Dafür braucht es endlich:
Arbeitszeiten, die zum Leben passen und Frauen wie Männern die gleichen Möglichkeiten eröffnen, erwerbstätig zu sein und gleichzeitig Verantwortung für Familie und Hausarbeit zu übernehmen;
Umverteilung von Sorgearbeit und Stärkung von Partnerschaftlichkeit, durch den Ausbau von Partnermonaten und einer zehntägigen, bezahlten Freistellung für Väter bzw. das zweite Elternteil rund
um die Geburt eines Kindes sowie flächendeckende, bedarfsgerechte und kostenlose bzw. bezahlbare Betreuungsangebote für Kinder und Pflegebedürftige;
Gute und existenzsichernde Einkommen durch Stärkung von Tarifbindung und Aufwertung der Berufe in frauendominierten Branchen, damit sich Erwerbsarbeit für Frauen lohnt und finanzielle Sicherheit
bietet – auch in Krisenzeiten; Schließen der Entgeltlücke, u. a. durch die Pflicht für Betriebe und Verwaltungen, ihre Entgeltpraxis
regelmäßig zu überprüfen, damit Kolleginnen nicht benachteiligt werden. Das aktuelle BAG-Urteil vom 16. Februar 2023 in Sachen Lohngleichheit, muss der Startschuss sein für betriebliche Aktionen
und Überprüfungen der Entgelte von Frauen und Männern! Beseitigung von Fehlanreizen im Steuersystem durch die Abschaffung der Lohnsteuerklasse V und
eine Reform der Minijobs mit dem Ziel, alle Beschäftigungsverhältnisse ab der ersten Arbeitsstunde sozial abzusichern, ein wichtiges Instrument gegen Altersarmut von Frauen!

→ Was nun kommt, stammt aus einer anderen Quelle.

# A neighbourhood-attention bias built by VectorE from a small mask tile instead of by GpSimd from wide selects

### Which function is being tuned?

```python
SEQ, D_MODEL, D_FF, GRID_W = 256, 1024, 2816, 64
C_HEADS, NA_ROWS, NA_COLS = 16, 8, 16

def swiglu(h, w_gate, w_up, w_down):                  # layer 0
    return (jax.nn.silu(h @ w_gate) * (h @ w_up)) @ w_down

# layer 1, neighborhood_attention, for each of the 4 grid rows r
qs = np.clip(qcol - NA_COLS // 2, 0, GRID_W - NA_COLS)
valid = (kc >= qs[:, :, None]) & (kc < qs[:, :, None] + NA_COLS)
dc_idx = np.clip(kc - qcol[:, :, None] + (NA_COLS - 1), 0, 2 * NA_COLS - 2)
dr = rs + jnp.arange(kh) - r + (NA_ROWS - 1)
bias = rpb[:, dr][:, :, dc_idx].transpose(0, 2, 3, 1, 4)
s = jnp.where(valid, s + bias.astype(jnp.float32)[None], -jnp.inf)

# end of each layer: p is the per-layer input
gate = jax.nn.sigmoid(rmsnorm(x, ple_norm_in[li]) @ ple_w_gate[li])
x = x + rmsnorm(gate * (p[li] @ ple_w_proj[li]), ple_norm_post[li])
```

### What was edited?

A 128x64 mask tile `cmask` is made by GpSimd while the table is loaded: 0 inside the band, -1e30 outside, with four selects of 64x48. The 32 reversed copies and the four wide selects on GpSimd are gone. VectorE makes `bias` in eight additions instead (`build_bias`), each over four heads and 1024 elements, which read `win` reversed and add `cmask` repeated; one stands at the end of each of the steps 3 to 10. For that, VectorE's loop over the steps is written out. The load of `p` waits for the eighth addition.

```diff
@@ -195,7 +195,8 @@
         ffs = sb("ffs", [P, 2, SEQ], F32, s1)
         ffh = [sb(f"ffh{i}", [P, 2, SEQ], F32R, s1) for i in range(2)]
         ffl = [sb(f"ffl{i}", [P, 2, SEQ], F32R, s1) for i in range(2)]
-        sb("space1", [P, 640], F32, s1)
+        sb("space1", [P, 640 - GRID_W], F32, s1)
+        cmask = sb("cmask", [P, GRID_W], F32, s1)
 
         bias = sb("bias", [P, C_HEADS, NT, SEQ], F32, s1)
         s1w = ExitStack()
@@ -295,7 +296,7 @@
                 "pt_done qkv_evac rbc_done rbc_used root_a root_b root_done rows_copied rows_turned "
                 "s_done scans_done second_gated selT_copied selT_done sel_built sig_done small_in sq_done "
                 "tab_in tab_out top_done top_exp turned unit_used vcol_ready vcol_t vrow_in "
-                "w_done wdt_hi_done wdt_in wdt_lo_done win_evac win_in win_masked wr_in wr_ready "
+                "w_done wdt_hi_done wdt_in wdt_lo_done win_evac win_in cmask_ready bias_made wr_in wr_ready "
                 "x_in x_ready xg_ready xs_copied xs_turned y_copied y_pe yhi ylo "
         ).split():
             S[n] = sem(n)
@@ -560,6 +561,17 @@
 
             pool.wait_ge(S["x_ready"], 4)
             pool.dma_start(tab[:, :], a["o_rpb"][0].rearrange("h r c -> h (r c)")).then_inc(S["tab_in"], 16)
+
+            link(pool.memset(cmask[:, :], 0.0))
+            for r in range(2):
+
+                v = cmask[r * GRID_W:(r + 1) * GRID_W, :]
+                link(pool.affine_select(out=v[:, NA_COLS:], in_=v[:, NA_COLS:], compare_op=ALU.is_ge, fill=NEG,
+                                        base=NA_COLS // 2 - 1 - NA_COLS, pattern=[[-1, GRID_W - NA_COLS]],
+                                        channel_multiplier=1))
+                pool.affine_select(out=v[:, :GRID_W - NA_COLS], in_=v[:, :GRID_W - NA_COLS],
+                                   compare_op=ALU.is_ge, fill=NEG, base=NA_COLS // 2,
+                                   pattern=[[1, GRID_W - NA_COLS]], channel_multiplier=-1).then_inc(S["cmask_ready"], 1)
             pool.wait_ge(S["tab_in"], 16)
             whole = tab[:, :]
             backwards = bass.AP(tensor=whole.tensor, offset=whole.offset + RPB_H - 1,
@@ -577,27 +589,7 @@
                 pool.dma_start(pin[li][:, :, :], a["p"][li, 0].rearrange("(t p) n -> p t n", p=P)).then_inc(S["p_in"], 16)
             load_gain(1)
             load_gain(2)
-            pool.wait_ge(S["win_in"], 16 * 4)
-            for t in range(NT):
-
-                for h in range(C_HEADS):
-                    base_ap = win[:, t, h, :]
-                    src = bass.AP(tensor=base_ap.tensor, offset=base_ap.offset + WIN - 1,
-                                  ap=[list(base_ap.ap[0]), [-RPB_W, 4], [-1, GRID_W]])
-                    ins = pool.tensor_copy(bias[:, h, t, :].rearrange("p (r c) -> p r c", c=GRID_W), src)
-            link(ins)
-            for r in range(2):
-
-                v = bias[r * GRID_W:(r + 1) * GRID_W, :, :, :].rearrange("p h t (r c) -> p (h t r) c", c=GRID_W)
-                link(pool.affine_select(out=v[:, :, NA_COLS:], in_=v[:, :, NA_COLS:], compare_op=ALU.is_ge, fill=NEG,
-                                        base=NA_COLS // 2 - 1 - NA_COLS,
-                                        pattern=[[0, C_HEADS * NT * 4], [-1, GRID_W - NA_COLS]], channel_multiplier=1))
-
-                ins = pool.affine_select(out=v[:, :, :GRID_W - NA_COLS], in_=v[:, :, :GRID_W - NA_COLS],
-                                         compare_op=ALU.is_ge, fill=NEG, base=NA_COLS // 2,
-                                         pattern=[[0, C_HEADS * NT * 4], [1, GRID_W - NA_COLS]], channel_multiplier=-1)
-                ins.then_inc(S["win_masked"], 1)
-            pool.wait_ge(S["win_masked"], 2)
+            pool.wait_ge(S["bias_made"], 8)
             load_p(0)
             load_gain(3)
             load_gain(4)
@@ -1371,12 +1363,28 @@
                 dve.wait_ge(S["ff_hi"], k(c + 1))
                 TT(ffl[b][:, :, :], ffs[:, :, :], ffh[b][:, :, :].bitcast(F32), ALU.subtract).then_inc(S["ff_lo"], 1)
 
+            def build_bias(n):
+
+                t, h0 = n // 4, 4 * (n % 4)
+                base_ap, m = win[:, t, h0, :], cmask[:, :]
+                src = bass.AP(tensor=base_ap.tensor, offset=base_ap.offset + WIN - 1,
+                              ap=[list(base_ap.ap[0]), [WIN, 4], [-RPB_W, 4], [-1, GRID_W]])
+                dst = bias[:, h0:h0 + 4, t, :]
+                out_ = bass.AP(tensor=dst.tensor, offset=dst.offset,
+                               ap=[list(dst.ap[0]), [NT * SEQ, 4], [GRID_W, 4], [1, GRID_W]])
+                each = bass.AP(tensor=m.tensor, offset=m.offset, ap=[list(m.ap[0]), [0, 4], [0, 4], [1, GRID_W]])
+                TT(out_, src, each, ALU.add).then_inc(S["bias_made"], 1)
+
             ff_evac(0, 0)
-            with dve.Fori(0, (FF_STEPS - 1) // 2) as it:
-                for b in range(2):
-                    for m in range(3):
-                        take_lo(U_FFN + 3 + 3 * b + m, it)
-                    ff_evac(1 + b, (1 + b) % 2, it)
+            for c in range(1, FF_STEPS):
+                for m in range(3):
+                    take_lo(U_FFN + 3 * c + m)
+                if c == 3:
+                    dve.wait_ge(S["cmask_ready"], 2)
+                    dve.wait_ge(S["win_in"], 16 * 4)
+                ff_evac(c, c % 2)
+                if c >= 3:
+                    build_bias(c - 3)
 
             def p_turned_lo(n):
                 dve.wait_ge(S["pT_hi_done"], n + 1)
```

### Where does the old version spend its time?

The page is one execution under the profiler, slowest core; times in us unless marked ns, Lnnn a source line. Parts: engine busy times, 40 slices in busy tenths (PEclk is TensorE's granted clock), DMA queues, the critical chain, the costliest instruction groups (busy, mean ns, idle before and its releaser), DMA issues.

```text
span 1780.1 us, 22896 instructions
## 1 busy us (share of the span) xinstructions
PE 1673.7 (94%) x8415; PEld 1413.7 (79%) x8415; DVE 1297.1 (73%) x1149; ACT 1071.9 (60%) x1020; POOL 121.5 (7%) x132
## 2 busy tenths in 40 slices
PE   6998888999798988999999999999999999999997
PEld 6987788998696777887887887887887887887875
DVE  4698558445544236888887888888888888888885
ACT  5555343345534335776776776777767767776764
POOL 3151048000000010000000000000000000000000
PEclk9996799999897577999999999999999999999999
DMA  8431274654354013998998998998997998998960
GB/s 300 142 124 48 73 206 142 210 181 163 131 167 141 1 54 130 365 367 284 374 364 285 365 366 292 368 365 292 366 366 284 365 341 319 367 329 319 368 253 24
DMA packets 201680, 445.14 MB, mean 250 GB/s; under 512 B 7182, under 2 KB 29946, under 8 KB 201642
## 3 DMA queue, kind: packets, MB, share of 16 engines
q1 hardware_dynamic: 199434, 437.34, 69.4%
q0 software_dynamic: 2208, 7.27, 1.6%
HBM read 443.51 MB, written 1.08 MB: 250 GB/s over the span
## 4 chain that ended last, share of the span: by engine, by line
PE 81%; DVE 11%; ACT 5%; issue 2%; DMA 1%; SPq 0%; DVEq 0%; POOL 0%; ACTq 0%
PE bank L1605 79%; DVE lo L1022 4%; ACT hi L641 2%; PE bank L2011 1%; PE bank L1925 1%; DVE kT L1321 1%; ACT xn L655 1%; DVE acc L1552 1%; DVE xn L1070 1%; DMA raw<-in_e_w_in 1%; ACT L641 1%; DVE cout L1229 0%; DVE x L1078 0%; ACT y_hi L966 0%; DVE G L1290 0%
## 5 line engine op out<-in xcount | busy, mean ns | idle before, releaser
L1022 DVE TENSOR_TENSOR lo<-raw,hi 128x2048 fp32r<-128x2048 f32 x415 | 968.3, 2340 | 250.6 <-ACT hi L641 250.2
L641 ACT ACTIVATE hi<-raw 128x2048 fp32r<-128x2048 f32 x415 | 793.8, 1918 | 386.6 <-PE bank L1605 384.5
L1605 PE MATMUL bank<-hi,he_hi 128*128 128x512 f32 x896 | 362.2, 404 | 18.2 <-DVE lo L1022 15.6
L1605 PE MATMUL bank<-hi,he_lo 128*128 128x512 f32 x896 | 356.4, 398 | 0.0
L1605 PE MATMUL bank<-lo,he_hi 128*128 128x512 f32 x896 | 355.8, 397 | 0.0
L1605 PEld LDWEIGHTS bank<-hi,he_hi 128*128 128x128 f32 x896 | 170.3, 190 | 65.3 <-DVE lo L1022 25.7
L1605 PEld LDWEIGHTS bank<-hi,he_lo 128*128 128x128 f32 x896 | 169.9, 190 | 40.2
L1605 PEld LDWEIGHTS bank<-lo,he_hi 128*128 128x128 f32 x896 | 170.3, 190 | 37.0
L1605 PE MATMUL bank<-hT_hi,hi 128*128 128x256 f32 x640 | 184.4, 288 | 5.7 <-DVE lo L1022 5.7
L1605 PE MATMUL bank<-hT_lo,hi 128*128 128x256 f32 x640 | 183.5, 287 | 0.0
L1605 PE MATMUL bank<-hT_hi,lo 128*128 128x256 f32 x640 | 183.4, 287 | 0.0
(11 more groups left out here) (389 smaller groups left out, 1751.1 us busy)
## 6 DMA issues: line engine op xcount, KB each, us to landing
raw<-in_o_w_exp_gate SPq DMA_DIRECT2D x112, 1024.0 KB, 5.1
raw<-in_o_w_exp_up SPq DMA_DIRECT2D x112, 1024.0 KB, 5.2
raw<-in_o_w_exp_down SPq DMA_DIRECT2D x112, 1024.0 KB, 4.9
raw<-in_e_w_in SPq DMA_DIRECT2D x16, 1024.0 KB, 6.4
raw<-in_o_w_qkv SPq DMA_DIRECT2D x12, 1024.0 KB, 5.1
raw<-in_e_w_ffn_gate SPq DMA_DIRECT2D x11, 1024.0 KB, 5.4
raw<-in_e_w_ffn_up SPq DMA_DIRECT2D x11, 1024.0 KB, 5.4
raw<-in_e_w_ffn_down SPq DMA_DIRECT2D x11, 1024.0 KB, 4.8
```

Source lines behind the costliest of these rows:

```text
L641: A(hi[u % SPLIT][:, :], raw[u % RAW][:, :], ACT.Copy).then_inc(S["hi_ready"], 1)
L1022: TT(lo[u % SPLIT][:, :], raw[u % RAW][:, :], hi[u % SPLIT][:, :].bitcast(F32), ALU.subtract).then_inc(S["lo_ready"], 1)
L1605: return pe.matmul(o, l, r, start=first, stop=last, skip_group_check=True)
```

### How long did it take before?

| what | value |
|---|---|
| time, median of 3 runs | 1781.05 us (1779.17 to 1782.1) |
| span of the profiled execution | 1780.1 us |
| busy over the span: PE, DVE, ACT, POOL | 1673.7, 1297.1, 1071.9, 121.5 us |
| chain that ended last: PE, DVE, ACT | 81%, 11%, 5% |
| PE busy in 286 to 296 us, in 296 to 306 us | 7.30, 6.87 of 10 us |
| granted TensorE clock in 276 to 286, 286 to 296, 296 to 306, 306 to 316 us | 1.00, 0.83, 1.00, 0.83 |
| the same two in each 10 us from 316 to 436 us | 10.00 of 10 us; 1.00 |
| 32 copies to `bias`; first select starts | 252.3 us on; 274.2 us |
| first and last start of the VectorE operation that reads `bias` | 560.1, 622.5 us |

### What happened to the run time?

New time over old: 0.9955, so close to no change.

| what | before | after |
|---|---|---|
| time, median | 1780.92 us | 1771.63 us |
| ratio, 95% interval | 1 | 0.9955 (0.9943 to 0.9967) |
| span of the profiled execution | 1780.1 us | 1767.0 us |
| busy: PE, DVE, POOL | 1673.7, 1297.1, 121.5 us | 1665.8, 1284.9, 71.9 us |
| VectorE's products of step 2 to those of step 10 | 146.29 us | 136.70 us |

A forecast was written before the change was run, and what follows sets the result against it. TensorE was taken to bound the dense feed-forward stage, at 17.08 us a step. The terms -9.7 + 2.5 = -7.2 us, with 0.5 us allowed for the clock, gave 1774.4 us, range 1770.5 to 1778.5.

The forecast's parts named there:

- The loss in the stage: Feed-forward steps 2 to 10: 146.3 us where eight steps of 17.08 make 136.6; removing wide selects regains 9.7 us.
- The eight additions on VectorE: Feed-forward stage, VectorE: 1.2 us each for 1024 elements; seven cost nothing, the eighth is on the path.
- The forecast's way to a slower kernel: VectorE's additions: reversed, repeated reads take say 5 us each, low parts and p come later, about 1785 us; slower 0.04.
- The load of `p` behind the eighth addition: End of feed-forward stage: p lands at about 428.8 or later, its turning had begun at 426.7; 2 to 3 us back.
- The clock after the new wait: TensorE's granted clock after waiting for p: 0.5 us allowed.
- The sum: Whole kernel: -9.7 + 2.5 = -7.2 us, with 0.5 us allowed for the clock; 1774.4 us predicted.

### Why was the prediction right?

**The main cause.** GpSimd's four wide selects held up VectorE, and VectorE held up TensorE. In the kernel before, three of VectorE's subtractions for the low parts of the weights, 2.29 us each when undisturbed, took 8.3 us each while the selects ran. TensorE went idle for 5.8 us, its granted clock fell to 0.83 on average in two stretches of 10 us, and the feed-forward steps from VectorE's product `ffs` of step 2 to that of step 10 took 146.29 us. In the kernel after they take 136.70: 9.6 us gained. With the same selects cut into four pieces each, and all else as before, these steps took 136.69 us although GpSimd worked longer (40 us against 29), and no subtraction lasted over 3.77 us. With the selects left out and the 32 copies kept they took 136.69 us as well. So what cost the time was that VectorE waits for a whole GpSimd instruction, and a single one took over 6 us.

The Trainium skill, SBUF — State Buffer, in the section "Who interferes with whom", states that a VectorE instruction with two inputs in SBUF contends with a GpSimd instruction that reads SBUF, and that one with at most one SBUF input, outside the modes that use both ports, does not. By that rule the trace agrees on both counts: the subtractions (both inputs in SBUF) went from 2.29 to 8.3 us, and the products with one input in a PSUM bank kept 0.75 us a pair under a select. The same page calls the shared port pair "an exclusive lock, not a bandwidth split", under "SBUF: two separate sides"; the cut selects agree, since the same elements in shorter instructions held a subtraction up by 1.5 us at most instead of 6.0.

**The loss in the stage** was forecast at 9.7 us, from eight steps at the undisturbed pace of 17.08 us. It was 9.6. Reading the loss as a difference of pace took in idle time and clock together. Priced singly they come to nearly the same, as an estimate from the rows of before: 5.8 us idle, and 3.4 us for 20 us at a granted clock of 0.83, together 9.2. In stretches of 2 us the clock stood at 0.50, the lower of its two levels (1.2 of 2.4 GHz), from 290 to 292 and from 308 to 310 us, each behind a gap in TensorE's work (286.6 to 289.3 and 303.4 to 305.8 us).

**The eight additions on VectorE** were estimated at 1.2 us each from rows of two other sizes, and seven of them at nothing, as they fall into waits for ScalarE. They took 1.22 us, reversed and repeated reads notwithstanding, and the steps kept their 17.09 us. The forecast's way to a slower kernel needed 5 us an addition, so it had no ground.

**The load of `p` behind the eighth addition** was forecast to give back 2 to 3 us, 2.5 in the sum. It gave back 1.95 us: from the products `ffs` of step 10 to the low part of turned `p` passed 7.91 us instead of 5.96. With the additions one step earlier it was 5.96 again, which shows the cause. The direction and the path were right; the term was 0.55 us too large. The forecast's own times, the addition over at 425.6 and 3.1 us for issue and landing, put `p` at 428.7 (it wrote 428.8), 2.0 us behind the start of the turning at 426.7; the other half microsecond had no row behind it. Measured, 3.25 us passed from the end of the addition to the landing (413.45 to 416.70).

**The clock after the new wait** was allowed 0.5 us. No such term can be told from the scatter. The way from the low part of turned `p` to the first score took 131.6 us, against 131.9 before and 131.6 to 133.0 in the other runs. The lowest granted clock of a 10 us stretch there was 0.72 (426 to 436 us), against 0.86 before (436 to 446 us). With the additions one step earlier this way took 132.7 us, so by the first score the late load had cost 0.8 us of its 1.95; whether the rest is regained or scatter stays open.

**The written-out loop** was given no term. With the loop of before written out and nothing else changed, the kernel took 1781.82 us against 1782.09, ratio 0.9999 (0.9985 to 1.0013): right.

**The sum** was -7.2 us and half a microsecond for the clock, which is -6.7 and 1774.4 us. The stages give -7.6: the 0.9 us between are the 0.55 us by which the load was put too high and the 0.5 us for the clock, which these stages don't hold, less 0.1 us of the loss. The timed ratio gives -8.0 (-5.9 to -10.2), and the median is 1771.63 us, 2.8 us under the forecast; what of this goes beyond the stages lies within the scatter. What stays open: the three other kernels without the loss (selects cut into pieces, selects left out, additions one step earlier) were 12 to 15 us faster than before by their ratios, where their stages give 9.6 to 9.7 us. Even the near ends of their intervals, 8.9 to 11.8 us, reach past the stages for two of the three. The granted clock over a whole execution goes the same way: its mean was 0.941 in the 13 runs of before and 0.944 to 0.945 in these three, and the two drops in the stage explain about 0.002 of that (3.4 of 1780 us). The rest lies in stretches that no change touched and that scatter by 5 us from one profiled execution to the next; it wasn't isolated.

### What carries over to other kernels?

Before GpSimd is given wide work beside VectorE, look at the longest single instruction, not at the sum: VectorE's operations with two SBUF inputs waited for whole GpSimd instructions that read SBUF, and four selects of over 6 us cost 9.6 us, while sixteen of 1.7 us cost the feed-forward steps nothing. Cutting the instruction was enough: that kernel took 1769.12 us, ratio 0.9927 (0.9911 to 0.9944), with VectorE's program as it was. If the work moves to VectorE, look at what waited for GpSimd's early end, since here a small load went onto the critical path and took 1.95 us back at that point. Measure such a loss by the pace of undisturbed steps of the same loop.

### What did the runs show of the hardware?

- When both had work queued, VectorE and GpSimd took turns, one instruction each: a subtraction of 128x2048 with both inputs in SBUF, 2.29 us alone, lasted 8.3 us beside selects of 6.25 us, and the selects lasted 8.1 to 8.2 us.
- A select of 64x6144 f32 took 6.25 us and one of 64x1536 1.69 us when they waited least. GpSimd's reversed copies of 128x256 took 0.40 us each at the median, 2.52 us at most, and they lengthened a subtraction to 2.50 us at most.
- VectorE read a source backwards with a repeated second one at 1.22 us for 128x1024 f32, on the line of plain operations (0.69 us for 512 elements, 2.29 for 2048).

Gleichstellungscheck für alle politischen Vorhaben, damit sie den unterschiedlichen Lebens-wirklichkeiten von Frauen und Männern gerecht werden und die Gleichstellung vorantreiben.

Internationaler Frauentag: Solidarität mit den mutigen Frauen und der Demokratiebewegung im Iran
Am Internationalen Frauentag 2023 blicken die Frauen im Deutschen Gewerkschaftsbund und in der
IG Metall den Herausforderungen unserer Zeit mutig entgegen: Sie kämpfen gemeinsam für die tatsächliche
Gleichstellung von Frauen am Arbeitsmarkt, ihre wirtschaftliche Unabhängigkeit und gegen Lohndiskriminierung.
Sie kämpfen aber immer auch mit den Frauen in der ganzen Welt gegen Diskriminierung, Einschränkung
von Frauenrechten, Vergewaltigungen und Femizide. In diesem Jahr sind wir in Gedanken und
in Solidarität verbunden mit den mutigen Frauen im Iran:

Frauen, Leben, Freiheit! (Die Solidaritätserklärung mit den Frauen und der Demokratiebewegung im Iran ist beigefügt).